A
discovery was made which became a very distracting red herring. To
explain, 'abutting
segment boundaries' or ASBs are a further type
of segment boundary coincidence in which different matching segments abut at a SNP but otherwise don't overlap (we first reported
2 such cases
here). The odds of this type of coincidence occurring by chance is
the same for a RSBC. Initially we (mistakenly) saw an
explanation of ASBs in meiosis, for 4 gametes are produced from one set of parental chromosomes. Complementary gametes show a parent's DNA rejected on one side of a
recombination appearing on the other side, thus producing an abutting boundary
coincidence which can survive to later generations. With some excitement our presentation
'Fun with Autosomal DNA' used this 'insight' to claim a Baruch
Lousada connection across 4 family branches. However Andrew Millard pointed out
that the statistics of sperm and egg utilization do not favour our 'insight'.
After our first 2 ASBs, 17 new ones were discovered making
19 ASB locations in
total.
But once we refined our probability estimates of the occurrence of ASBs
and RSBCs, we realised that 4-person ASBs occur little more than random while
3-person ASBs are somewhat more common. Of course the meaning of ASBs is not
intuitively obvious.
It is possible that they are an artefact of GEDmatch's
match-calling methodology. Removal of hard breaks can in effect erroneously
insert 'missing' SNPs. But as GEDmatch advised on 24 Oct 2025: 'The
boundaries of a segment are practically impossible to get exactly correct.
There are alleles in positions which are not SNPs and the crossover is
likely not exactly at a SNP. So the mismatch at the front of the segment is
before the segment actually starts and the mismatch after the end of the
segment is after the segment ends. There is also the possibility that the
SNPs after the beginning of the mismatch at the beginning of the segment
happen by chance and the segment might actually start after the first
aligned SNP following the match. For example if the first SNP inside the
segment is AC then it will match what ever is in the other kit but the
crossover may be further in.
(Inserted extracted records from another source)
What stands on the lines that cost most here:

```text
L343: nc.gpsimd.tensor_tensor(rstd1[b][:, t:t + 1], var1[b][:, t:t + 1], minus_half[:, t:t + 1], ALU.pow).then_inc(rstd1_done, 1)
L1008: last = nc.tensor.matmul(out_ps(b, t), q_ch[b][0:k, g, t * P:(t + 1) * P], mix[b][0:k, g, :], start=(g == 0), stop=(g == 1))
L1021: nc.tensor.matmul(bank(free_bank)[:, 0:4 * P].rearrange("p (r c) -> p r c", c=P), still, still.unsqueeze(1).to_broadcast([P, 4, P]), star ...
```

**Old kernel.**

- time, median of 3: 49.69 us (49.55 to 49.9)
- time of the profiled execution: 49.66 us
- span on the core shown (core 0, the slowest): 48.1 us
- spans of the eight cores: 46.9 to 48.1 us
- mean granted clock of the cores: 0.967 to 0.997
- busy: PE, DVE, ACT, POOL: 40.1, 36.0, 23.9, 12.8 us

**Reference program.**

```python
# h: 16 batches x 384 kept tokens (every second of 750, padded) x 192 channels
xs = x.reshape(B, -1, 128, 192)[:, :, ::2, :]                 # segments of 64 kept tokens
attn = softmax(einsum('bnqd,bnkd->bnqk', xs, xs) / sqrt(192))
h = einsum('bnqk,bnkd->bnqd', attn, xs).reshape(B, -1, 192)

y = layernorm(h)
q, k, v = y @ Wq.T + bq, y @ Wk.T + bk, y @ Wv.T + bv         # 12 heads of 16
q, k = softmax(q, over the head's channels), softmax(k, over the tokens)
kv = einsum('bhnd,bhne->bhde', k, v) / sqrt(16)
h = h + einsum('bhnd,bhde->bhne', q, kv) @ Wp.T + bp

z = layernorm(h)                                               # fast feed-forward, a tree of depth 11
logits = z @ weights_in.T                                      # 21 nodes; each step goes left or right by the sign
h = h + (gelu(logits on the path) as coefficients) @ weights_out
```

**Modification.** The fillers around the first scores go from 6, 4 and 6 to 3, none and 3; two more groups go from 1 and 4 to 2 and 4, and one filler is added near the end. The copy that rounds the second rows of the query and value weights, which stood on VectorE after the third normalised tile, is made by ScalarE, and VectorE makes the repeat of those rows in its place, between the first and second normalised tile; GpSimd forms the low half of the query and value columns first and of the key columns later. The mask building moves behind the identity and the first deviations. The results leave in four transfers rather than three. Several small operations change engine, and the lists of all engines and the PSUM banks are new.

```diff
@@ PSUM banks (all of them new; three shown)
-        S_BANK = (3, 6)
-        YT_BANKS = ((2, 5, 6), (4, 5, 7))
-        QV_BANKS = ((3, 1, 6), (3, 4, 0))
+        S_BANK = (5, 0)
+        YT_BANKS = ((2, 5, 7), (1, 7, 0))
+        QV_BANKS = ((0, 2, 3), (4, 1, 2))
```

The same is true at the end of the segment.
Finally if the two kits are not from the same vendor chip set there are SNPs
which do not align and had those SNPs been available the mismatch SNPs which
bound the segment may be different'. Consequently it seems likely that ASBs
can be considered a random occurrence whose probability can be affected by
the number of segment-matches and hence increased (like RSBCs) by the
'pile-up' problem.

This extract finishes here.